* Work required: For the word "reloading", search the records and show each line in which it occurs.

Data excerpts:
····················
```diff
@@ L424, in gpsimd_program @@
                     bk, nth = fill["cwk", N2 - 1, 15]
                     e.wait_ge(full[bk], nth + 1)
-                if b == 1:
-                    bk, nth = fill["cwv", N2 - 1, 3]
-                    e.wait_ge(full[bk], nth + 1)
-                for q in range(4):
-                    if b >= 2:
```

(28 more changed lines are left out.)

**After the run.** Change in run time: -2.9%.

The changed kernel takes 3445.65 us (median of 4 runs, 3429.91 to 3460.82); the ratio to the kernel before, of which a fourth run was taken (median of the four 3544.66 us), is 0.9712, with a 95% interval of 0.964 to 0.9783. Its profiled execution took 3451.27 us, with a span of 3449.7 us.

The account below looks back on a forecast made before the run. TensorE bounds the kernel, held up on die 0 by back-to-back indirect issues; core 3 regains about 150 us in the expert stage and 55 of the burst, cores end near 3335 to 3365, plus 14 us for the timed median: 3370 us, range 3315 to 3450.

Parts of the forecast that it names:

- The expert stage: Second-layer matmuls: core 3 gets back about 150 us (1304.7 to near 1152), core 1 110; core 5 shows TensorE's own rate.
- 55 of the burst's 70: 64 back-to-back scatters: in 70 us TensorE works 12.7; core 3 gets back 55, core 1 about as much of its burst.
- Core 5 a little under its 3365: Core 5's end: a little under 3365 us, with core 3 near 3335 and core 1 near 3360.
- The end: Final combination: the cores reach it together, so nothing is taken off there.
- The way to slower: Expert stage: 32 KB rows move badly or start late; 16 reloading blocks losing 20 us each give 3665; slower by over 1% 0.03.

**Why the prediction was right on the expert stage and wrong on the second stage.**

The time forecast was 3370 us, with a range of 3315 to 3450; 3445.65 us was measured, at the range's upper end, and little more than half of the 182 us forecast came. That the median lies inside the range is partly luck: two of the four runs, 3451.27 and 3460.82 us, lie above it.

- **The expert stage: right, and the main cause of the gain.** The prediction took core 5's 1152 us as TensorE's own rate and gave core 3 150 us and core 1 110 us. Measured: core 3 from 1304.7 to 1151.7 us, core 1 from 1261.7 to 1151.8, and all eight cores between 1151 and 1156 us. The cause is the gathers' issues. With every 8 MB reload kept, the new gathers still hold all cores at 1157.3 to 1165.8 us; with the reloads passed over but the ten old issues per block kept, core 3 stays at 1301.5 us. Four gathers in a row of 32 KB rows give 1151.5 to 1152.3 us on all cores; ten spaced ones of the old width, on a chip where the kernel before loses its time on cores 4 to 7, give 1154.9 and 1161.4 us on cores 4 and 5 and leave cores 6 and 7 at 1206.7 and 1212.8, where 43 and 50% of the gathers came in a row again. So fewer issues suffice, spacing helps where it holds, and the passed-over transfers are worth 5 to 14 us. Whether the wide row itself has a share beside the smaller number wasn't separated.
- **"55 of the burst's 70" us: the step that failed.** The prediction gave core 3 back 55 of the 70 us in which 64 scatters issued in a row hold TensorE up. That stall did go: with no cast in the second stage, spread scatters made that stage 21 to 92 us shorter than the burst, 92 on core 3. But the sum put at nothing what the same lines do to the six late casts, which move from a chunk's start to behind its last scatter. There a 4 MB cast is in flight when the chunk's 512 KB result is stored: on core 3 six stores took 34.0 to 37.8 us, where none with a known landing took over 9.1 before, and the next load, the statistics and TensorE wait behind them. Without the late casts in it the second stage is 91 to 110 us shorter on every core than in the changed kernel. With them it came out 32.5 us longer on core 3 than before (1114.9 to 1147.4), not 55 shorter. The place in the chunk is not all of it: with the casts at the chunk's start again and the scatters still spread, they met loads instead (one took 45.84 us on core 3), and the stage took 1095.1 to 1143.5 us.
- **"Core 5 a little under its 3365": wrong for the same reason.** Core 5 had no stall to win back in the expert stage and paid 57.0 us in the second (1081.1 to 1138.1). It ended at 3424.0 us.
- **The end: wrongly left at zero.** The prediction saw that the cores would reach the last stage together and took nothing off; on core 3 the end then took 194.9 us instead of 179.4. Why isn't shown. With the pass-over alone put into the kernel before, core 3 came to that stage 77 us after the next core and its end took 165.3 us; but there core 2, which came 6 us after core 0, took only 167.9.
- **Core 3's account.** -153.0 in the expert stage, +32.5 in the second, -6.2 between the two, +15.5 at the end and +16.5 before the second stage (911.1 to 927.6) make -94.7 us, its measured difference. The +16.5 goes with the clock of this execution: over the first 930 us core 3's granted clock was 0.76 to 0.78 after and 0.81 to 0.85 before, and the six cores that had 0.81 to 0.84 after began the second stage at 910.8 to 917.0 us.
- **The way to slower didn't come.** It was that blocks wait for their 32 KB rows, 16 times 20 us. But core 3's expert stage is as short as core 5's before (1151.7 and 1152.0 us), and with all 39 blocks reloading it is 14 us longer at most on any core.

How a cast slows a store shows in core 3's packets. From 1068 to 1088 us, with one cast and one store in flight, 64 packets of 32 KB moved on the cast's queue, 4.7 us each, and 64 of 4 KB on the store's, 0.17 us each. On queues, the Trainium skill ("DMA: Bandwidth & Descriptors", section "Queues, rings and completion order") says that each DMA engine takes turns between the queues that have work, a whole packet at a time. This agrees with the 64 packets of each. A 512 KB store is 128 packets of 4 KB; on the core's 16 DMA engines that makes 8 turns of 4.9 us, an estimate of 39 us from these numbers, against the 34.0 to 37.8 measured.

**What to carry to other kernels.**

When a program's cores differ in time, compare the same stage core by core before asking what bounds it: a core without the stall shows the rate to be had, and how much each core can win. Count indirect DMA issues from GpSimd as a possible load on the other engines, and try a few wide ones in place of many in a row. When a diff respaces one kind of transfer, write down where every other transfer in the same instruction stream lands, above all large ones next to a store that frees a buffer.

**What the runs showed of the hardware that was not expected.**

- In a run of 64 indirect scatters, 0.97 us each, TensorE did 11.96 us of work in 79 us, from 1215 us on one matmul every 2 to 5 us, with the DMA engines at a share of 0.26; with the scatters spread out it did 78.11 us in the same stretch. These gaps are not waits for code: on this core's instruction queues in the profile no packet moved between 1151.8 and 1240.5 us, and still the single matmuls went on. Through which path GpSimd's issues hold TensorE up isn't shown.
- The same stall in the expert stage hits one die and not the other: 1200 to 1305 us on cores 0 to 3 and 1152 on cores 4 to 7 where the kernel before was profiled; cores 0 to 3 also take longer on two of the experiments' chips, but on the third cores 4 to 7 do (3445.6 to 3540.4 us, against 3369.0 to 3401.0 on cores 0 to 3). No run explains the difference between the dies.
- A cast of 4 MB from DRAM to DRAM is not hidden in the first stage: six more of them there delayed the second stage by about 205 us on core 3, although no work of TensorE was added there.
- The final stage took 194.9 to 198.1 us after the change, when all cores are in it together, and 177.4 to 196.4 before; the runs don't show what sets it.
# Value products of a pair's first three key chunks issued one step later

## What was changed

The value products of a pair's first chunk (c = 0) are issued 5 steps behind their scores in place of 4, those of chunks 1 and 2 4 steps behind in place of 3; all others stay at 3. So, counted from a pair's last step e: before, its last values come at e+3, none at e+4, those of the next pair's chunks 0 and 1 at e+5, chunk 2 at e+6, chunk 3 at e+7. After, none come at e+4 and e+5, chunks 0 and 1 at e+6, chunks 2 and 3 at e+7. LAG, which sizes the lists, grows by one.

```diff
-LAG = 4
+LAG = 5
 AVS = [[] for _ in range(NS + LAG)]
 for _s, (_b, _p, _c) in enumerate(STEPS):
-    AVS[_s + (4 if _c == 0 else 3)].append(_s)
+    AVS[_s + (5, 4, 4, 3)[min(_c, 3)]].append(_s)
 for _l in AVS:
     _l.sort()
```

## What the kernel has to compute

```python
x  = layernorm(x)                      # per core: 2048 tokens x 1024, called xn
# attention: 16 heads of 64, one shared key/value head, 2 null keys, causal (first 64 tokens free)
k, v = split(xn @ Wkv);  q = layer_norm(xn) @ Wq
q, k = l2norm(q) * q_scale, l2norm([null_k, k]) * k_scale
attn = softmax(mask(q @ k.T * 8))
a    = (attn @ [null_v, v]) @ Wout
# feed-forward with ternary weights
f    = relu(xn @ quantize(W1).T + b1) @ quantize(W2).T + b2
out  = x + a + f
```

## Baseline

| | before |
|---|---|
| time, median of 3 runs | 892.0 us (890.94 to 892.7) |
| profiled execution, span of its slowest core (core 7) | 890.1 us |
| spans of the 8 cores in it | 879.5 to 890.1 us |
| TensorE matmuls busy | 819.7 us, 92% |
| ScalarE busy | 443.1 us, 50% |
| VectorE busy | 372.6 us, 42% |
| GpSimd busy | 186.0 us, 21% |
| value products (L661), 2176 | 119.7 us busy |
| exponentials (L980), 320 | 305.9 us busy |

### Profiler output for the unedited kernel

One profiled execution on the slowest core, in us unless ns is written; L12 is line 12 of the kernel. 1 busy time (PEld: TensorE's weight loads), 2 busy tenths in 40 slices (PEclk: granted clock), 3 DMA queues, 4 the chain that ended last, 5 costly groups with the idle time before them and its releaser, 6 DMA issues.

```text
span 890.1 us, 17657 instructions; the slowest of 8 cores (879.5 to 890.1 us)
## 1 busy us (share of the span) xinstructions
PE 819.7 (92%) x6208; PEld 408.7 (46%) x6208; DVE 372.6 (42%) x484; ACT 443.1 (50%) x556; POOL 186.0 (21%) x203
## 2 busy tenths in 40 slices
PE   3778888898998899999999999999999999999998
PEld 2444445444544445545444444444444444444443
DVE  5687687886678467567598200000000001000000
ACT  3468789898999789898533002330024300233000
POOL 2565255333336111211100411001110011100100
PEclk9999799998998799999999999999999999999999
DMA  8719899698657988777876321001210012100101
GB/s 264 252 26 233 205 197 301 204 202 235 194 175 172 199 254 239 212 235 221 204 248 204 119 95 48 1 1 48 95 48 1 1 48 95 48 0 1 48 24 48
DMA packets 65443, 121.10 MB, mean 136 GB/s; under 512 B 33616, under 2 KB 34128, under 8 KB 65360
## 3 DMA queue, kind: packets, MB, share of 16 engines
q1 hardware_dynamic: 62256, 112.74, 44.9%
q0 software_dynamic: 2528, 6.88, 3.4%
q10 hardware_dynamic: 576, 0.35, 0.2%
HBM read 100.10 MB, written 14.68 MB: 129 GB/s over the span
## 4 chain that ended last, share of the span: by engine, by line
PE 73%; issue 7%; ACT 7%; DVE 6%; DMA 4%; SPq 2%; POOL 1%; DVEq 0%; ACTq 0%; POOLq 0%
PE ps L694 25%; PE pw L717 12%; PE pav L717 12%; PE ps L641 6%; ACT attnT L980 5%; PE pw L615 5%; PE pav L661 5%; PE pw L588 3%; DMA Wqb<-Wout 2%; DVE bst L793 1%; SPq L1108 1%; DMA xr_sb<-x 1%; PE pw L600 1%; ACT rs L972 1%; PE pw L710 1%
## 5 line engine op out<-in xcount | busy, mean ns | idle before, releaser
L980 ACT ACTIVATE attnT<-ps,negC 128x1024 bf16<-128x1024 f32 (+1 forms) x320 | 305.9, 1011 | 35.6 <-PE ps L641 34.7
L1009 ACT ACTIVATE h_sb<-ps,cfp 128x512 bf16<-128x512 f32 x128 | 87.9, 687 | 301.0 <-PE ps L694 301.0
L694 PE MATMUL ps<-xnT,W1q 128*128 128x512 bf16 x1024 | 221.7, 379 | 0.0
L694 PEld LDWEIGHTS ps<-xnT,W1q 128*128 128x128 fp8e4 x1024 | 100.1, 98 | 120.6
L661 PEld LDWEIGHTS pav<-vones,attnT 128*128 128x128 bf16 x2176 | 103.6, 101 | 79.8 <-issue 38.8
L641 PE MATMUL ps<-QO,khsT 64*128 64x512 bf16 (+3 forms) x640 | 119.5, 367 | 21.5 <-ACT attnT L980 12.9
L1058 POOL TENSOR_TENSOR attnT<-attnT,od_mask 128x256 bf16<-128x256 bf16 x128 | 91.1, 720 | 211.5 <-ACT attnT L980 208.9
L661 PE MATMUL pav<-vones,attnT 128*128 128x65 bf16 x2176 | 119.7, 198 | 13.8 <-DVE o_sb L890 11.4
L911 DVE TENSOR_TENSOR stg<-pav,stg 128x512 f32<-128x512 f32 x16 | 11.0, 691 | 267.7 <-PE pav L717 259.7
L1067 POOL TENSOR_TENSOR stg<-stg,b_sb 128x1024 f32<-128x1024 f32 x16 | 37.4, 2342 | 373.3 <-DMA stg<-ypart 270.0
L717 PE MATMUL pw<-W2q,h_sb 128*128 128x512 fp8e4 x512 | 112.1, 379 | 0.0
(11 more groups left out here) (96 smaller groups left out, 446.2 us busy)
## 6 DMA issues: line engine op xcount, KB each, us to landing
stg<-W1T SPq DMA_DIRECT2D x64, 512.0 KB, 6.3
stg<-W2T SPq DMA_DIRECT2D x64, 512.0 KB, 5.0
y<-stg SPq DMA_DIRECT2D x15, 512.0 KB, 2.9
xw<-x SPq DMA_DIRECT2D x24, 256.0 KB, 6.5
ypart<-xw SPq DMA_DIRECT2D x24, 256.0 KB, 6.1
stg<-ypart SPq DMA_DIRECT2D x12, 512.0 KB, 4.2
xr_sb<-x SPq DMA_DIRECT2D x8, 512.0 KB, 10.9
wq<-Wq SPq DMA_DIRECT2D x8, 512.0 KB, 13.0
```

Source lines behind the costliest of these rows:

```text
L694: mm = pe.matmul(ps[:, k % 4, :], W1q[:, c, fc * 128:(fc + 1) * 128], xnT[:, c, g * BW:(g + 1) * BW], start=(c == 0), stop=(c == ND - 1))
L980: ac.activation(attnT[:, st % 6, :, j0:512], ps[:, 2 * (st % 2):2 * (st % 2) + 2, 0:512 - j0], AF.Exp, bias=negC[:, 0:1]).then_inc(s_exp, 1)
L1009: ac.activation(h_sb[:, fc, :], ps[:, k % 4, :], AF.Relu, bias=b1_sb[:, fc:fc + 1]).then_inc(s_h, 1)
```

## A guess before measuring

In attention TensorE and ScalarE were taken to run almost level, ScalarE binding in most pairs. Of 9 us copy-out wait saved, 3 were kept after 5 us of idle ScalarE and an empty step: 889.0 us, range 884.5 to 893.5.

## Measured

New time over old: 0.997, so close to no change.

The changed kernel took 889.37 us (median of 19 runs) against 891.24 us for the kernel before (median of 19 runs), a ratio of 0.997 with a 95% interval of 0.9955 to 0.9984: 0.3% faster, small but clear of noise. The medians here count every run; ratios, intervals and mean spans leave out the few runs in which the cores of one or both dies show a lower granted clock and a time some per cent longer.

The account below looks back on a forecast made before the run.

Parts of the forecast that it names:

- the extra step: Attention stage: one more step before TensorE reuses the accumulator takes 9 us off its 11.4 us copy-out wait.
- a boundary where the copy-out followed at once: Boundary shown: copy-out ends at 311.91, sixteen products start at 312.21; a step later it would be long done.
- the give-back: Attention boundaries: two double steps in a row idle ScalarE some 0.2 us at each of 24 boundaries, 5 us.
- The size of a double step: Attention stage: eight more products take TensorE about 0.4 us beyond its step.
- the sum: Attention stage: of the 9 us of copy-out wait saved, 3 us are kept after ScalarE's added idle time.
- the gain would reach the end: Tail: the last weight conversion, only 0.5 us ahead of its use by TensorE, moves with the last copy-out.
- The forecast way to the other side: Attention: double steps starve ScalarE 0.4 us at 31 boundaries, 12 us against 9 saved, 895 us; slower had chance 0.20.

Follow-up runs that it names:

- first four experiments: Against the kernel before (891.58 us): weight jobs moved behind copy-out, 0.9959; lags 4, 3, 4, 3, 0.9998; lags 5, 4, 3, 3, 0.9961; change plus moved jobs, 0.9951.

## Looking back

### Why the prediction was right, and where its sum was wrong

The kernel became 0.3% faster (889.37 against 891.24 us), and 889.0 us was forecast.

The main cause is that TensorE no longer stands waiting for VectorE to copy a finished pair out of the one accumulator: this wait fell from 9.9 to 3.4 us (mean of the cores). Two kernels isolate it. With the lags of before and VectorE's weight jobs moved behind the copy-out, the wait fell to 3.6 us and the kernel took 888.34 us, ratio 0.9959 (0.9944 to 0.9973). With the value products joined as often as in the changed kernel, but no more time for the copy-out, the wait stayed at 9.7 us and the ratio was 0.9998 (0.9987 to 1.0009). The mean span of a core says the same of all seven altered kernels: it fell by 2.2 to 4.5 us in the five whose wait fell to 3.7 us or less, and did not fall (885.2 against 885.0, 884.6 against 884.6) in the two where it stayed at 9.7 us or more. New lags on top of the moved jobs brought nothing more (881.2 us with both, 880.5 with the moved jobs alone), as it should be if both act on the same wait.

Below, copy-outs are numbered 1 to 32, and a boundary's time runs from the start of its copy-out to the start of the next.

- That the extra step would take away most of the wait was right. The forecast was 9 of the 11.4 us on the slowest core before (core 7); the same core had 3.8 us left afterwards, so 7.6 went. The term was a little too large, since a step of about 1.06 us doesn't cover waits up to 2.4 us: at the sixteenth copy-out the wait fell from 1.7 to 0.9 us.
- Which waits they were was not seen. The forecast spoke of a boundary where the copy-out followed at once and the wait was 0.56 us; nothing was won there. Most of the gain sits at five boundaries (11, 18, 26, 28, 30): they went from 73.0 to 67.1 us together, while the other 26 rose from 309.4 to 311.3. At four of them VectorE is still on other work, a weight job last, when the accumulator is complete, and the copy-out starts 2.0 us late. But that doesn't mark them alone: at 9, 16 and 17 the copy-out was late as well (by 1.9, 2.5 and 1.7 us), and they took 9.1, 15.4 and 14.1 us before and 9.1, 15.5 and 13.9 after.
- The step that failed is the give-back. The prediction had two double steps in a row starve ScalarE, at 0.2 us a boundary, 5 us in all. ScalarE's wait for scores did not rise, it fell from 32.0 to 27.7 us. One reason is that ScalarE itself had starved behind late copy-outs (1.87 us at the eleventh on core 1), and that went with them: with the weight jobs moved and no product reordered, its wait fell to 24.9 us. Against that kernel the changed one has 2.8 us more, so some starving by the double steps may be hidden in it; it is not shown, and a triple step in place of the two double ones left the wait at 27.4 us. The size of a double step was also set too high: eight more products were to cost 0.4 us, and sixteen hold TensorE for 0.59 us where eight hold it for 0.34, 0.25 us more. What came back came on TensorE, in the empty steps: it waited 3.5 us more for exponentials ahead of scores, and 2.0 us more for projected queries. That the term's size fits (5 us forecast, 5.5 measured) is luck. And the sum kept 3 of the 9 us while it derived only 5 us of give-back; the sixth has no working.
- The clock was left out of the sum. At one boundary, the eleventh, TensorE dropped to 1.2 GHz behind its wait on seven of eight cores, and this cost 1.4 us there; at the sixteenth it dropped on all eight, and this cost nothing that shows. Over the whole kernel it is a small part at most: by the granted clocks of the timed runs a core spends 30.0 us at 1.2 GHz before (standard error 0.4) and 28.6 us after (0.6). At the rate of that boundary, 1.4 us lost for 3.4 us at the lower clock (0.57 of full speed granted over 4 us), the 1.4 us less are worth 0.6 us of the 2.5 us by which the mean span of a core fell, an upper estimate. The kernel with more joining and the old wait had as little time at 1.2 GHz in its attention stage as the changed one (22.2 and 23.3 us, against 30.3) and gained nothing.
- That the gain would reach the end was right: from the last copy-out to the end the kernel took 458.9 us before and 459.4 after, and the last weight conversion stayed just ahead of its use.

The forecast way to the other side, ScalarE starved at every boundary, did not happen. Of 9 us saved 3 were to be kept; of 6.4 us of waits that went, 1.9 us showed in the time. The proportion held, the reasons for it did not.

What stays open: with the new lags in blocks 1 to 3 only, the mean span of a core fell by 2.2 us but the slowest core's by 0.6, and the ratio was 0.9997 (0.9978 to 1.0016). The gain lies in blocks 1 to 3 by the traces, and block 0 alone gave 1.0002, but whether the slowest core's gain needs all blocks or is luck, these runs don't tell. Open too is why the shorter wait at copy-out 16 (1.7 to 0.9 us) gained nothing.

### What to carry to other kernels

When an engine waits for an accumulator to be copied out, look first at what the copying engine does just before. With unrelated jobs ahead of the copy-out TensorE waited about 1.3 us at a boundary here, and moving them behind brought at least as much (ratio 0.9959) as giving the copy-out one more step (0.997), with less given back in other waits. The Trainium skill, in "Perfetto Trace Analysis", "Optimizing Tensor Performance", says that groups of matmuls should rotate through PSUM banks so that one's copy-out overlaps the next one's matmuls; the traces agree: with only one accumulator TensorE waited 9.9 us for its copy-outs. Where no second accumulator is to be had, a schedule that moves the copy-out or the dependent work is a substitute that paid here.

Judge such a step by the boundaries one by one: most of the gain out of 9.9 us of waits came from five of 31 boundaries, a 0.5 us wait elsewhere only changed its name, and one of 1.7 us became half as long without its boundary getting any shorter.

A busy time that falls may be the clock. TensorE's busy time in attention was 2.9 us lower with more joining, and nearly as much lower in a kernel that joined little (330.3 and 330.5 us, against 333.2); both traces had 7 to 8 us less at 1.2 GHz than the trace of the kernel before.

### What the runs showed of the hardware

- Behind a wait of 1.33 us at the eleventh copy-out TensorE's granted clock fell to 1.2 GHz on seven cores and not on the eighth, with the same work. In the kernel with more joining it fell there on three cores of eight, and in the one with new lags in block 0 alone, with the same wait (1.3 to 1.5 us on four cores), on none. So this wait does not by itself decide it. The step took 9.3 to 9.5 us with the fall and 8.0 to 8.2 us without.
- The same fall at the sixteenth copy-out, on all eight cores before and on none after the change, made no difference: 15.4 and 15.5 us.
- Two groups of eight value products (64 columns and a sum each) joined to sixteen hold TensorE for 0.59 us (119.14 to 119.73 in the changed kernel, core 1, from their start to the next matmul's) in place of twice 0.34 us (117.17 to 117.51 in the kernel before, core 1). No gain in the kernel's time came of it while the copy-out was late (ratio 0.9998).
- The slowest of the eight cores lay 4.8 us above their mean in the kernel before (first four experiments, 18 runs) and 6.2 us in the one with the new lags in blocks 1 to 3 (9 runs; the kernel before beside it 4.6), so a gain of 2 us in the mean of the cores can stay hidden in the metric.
····················
* Task answer:
- The way to slower: Expert stage: 32 KB rows move badly or start late; 16 reloading blocks losing 20 us each give 3665; slower by over 1% 0.03.
- **The way to slower didn't come.** It was that blocks wait for their 32 KB rows, 16 times 20 us. But core 3's expert stage is as short as core 5's before (1151.7 and 1152.0 us), and with all 39 blocks reloading it is 14 us longer at most on any core.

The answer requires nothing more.